## TASK DIRECTIONS
Pick out each line of the records in which the word "EXTRA" appears.

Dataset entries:
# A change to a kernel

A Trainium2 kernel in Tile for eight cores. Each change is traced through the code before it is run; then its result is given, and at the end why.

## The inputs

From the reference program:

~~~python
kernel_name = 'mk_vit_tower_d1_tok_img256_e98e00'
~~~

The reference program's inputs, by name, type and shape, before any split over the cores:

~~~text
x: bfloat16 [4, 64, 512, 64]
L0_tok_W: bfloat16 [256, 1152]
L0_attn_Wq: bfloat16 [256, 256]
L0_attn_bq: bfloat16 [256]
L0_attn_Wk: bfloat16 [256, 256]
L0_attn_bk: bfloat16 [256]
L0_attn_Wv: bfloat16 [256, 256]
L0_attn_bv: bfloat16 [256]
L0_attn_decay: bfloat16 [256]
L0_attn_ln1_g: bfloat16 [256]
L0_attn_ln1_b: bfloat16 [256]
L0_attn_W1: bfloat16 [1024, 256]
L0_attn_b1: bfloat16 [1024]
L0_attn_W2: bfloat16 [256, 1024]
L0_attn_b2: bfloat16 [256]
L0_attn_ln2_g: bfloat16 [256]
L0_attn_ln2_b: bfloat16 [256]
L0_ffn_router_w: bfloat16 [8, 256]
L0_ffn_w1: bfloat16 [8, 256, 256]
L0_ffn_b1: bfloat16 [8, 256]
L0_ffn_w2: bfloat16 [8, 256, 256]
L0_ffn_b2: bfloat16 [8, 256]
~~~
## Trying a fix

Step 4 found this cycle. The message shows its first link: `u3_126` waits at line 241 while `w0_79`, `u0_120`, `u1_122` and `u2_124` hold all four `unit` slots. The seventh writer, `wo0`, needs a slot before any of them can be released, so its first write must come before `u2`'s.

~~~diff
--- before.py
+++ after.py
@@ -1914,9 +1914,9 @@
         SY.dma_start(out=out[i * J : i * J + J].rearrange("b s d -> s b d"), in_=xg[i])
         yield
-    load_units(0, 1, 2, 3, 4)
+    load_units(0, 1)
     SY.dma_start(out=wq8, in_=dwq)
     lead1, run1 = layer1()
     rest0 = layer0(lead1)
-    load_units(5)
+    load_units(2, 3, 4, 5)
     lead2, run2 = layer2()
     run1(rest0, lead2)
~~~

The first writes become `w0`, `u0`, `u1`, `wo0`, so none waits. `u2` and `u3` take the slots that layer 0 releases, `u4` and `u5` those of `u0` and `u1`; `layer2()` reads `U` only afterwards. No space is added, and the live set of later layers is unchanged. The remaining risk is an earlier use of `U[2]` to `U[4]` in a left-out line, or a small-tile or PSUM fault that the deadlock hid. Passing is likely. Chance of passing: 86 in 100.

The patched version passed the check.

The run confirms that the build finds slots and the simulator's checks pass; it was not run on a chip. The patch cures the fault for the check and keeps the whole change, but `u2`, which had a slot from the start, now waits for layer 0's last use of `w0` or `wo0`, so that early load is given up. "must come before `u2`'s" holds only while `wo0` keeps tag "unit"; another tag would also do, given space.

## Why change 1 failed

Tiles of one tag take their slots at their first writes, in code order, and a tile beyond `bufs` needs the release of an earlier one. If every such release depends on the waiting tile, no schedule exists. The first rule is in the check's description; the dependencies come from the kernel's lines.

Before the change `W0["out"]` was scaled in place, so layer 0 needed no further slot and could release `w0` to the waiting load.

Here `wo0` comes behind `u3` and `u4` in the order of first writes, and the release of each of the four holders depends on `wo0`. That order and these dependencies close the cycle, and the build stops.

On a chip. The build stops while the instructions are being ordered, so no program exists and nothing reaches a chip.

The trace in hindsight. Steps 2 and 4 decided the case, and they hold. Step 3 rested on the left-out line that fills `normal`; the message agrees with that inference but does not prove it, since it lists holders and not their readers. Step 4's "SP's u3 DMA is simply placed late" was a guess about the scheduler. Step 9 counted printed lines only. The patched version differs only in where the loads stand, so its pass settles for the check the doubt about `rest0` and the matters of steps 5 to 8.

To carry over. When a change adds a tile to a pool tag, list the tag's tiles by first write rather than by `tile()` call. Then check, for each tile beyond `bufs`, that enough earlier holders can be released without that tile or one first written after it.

...

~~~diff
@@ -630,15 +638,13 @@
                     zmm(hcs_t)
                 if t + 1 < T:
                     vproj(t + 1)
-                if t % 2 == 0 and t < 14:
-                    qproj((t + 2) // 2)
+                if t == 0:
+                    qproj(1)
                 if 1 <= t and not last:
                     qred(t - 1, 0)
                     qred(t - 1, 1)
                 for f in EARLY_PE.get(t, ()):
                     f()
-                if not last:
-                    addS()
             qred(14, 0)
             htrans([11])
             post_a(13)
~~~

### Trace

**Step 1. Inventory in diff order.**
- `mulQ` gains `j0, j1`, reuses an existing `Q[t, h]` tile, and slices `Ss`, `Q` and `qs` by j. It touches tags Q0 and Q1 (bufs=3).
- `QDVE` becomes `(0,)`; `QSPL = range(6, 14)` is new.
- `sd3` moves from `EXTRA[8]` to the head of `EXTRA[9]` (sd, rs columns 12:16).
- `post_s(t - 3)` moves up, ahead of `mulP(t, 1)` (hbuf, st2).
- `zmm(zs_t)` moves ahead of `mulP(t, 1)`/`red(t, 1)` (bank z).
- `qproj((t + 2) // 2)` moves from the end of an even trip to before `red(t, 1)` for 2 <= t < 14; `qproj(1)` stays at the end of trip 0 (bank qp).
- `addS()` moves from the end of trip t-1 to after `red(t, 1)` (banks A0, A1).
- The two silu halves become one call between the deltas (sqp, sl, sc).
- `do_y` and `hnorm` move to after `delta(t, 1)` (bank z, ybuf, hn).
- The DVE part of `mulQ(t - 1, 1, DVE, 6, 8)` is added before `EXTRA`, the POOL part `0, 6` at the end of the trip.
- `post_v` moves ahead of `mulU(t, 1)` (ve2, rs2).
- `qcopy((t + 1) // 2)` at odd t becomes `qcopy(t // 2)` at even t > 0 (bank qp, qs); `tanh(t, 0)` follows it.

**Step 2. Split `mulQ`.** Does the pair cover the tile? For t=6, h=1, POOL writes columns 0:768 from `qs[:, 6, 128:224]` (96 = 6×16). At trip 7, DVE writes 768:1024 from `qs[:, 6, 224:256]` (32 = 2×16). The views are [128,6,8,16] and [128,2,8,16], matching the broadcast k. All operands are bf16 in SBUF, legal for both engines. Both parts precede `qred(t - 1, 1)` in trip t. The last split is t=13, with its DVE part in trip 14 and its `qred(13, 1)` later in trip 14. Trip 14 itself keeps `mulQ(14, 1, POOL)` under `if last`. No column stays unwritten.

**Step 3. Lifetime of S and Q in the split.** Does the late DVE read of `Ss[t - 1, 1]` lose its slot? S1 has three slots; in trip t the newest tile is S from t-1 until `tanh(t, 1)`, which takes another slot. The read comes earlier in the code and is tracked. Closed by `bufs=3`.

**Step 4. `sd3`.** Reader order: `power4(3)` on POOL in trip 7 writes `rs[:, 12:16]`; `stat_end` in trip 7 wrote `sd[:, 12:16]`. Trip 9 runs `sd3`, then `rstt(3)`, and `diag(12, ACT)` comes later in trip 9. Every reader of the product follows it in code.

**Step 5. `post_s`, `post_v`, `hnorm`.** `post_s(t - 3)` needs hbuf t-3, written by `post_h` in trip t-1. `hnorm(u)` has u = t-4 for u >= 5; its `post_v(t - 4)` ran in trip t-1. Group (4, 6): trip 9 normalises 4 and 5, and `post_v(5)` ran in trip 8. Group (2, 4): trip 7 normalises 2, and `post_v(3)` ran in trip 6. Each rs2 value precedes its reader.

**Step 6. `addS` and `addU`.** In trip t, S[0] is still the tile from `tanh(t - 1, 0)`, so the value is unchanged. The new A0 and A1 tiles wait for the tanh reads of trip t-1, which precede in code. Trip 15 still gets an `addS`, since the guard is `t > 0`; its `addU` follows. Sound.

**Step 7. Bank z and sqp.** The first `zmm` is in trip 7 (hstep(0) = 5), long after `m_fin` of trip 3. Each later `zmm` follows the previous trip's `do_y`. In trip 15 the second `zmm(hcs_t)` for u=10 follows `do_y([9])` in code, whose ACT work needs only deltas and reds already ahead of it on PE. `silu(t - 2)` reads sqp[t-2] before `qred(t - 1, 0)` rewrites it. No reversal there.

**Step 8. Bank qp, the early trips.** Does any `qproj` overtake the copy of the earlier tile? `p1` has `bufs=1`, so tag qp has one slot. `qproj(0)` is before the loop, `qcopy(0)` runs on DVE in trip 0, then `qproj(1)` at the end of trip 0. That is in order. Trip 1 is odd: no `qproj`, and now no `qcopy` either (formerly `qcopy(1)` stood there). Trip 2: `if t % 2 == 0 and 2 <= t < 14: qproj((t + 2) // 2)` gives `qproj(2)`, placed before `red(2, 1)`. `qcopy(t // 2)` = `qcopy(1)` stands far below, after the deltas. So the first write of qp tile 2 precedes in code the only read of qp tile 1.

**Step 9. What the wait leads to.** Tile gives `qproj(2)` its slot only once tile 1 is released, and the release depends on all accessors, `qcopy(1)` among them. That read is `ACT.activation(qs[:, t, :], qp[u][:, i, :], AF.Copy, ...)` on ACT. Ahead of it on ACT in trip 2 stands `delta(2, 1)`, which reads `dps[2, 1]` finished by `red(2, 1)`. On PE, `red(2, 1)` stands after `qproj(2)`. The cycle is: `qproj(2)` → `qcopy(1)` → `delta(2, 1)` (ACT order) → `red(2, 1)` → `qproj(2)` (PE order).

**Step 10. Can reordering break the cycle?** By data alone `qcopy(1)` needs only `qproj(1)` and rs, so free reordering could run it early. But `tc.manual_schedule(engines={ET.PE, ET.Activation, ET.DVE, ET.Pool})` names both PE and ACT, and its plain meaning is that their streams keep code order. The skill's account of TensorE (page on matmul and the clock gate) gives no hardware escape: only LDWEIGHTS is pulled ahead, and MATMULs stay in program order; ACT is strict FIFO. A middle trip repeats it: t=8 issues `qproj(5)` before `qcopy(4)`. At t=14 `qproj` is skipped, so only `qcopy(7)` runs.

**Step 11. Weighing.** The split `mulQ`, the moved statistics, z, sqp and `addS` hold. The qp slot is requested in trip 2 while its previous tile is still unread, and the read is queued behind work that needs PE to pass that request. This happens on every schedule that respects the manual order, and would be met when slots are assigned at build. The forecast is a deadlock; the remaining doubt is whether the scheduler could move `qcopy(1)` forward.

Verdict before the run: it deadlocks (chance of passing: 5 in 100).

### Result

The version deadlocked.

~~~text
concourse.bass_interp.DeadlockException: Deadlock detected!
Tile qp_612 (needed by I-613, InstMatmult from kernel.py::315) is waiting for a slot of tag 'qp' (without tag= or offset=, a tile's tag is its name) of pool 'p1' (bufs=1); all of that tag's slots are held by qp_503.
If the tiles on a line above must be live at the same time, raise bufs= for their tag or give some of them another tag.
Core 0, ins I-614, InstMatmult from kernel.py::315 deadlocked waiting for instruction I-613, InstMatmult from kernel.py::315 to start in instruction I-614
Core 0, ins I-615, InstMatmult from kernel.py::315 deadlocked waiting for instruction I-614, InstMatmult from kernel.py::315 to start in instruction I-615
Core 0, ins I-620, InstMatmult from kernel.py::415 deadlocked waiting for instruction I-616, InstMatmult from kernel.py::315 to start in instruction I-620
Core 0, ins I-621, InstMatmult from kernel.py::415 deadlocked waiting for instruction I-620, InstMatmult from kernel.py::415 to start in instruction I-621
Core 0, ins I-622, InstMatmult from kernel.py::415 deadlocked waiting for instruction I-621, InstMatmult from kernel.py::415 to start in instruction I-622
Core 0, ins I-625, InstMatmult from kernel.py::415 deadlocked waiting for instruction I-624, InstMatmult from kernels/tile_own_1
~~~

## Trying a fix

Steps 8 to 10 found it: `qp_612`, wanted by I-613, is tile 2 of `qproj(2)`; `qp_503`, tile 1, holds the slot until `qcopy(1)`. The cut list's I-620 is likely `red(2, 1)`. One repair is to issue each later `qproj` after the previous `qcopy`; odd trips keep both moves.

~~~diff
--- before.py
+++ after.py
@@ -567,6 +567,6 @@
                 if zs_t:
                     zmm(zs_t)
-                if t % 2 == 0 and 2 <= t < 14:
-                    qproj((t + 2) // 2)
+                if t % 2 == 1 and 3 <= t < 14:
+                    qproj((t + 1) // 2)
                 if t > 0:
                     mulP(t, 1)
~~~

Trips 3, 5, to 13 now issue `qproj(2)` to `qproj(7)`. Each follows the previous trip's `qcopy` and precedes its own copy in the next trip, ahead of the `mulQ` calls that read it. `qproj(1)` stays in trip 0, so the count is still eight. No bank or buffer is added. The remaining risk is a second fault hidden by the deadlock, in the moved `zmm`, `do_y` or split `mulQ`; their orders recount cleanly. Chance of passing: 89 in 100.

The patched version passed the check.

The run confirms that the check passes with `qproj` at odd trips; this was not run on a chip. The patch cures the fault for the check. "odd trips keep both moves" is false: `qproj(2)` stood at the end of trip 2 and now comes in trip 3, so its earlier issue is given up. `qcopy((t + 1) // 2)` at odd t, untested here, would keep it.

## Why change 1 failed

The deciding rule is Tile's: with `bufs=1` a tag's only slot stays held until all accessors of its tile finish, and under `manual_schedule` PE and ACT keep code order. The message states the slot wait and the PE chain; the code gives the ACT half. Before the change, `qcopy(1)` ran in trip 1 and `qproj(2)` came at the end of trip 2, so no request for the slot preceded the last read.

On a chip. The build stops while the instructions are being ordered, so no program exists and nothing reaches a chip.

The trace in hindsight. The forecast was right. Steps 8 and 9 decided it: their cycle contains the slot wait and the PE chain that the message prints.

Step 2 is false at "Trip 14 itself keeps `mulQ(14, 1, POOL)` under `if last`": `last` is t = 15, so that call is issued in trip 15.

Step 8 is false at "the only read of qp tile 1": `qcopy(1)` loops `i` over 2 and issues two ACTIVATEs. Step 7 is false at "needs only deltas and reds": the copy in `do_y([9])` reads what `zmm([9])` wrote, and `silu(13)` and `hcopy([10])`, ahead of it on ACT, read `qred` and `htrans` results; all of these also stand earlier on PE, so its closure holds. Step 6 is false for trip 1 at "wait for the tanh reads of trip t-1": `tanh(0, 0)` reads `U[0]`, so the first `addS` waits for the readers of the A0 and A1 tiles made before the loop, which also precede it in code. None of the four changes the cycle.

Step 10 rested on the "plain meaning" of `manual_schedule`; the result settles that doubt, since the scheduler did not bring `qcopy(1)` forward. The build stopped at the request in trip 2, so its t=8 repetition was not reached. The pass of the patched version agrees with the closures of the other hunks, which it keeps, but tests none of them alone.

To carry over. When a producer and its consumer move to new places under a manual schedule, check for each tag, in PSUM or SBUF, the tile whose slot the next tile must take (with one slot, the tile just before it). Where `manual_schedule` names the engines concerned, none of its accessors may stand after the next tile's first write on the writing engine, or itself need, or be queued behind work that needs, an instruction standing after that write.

...

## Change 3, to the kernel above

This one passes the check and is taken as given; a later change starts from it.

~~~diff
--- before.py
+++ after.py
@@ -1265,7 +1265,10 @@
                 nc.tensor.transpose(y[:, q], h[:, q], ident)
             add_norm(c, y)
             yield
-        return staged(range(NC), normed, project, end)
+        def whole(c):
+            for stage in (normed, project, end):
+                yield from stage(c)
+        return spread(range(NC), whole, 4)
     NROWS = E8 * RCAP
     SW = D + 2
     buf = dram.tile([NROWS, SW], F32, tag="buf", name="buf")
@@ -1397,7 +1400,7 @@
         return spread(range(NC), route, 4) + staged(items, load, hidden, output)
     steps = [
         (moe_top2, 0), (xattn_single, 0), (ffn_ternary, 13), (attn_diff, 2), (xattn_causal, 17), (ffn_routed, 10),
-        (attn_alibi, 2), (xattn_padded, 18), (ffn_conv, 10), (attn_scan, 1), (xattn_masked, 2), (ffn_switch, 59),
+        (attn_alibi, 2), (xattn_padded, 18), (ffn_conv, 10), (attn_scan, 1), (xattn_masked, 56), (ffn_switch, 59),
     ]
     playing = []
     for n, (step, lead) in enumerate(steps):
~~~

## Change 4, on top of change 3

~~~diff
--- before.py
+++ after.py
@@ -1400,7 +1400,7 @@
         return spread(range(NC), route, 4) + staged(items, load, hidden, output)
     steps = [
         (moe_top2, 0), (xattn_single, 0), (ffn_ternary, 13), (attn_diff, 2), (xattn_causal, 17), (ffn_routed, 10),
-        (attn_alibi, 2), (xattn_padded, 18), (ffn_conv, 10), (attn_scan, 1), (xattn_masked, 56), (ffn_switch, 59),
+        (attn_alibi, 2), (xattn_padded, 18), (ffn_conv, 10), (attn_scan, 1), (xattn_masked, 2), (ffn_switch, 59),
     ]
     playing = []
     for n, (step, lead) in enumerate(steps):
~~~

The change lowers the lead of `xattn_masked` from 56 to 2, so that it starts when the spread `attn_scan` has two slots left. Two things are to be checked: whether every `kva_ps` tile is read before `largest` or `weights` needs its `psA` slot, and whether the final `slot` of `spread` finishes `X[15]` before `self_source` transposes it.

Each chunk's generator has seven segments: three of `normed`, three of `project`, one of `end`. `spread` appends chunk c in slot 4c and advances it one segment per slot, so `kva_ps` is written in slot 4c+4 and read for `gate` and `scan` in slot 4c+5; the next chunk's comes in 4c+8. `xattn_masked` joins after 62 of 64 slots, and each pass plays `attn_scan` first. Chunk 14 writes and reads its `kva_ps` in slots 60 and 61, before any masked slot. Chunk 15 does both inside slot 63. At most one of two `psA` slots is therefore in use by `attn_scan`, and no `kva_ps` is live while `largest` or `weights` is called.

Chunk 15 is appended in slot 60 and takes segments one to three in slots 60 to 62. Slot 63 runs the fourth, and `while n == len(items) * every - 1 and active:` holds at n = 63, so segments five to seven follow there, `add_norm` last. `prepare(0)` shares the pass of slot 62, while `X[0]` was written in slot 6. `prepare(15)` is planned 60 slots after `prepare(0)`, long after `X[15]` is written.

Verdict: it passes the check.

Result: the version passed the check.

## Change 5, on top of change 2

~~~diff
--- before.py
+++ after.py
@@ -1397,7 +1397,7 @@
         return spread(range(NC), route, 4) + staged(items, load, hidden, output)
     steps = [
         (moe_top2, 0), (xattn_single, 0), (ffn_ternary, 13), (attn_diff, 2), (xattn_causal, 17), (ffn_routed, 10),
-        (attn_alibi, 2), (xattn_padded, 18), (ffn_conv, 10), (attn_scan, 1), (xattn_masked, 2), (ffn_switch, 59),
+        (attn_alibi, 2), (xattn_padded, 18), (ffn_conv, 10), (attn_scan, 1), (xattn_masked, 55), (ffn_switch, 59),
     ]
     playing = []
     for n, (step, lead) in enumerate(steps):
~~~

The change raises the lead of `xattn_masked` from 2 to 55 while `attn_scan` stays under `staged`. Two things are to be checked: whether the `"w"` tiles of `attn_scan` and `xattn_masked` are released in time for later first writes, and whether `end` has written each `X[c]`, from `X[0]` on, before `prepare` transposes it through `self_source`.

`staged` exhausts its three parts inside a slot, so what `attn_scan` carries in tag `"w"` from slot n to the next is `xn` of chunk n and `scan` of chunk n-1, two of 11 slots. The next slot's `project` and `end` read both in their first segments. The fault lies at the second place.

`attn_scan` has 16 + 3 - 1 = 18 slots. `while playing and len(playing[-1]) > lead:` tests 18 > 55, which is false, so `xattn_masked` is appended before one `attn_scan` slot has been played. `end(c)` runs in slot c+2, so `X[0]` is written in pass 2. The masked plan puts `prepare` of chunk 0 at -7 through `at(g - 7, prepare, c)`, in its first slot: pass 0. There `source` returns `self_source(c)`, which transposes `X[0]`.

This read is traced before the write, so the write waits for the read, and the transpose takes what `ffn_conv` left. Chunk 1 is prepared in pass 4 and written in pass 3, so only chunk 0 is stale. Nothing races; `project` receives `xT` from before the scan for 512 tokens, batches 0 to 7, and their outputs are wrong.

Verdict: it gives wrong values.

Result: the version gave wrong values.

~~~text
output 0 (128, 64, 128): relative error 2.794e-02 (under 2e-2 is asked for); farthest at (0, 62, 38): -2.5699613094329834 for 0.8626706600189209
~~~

## TASK RESPONSE
- `sd3` moves from `EXTRA[8]` to the head of `EXTRA[9]` (sd, rs columns 12:16).
- The DVE part of `mulQ(t - 1, 1, DVE, 6, 8)` is added before `EXTRA`, the POOL part `0, 6` at the end of the trip.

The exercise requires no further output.